That said, “spending a significant but reasonable number of hours beyond the norm may
[warrant additional compensation].” Id. (emphasis added). Thus, and as the first Jamnik factor
contemplates, if Foster spent an inordinate amount of time defending this matter, and his
expenditure of time “can reasonably be justified,” In re Attorney Fees of Jamnik, 176 Mich App
at 831, he may be entitled to additional compensation. Clearly, the trial court understood this
portion of the analysis because it conducted a thorough review of Foster’s claimed hours.
Ultimately, the trial court found that most of the claimed hours could not be reasonably justified
and, thus, did not warrant much in the way of additional compensation. The trial court did award
Foster a total of $700, which was $315 more than called for under the trial court’s fee schedule.
We now turn to Foster’s challenge to the specific findings the trial court made with
regard to his claimed hours.
C. SPECIFIC CHALLENGES
Foster first challenges the trial court’s decision not to award him any additional fees for
the time he spent working with a court-appointed certified public accountant, Gerald Gabriel.7 In
its opinion and order, the trial court explained that it could not discern why Gabriel was
necessary to the case, and refused to award any compensation for time Foster spent working with
Gabriel or examining his report. On appeal, although Foster makes several conclusory
statements that it should be obvious to anyone why Gabriel was necessary to the case, we too fail
to see any such obvious link. Why a certified public accountant was necessary to address the
questions Gabriel addressed is entirely unclear. It is also unclear why Foster needed to spend
nearly 20 hours consulting with Gabriel and reviewing the report in order to understand Gabriel’s
conclusions that were clearly stated in the six-page report. We cannot find an abuse of discretion
in the trial court’s conclusion that the time Foster claimed to have spent consulting with Gabriel
and reviewing the report was not reasonably justified.

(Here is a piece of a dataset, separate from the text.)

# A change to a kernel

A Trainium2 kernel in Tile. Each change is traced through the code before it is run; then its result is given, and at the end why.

Foster’s arguments regarding the necessity of the expert also miss the mark because
ultimately, the question is not so much the necessity of retaining Gabriel, but rather, the necessity
7
Foster moved for Gabriel to be appointed to investigate the matter to counter the expected
testimony of a forensic accountant who, after being retained by Bernard’s employer, discovered
Bernard’s actions. Ultimately, Gabriel provided a six-page report that contained virtually no
financial analysis. Instead, Gabriel questioned whether it could be shown that Bernard was
ultimately responsible for stealing funds from his employer, which had indisputably been taken,
and whether Bernard’s job duties encompassed control over the company’s petty cash account,
which was at the center of the scheme. Foster relied on Gabriel’s report to support a motion to
quash the bindover, which was denied.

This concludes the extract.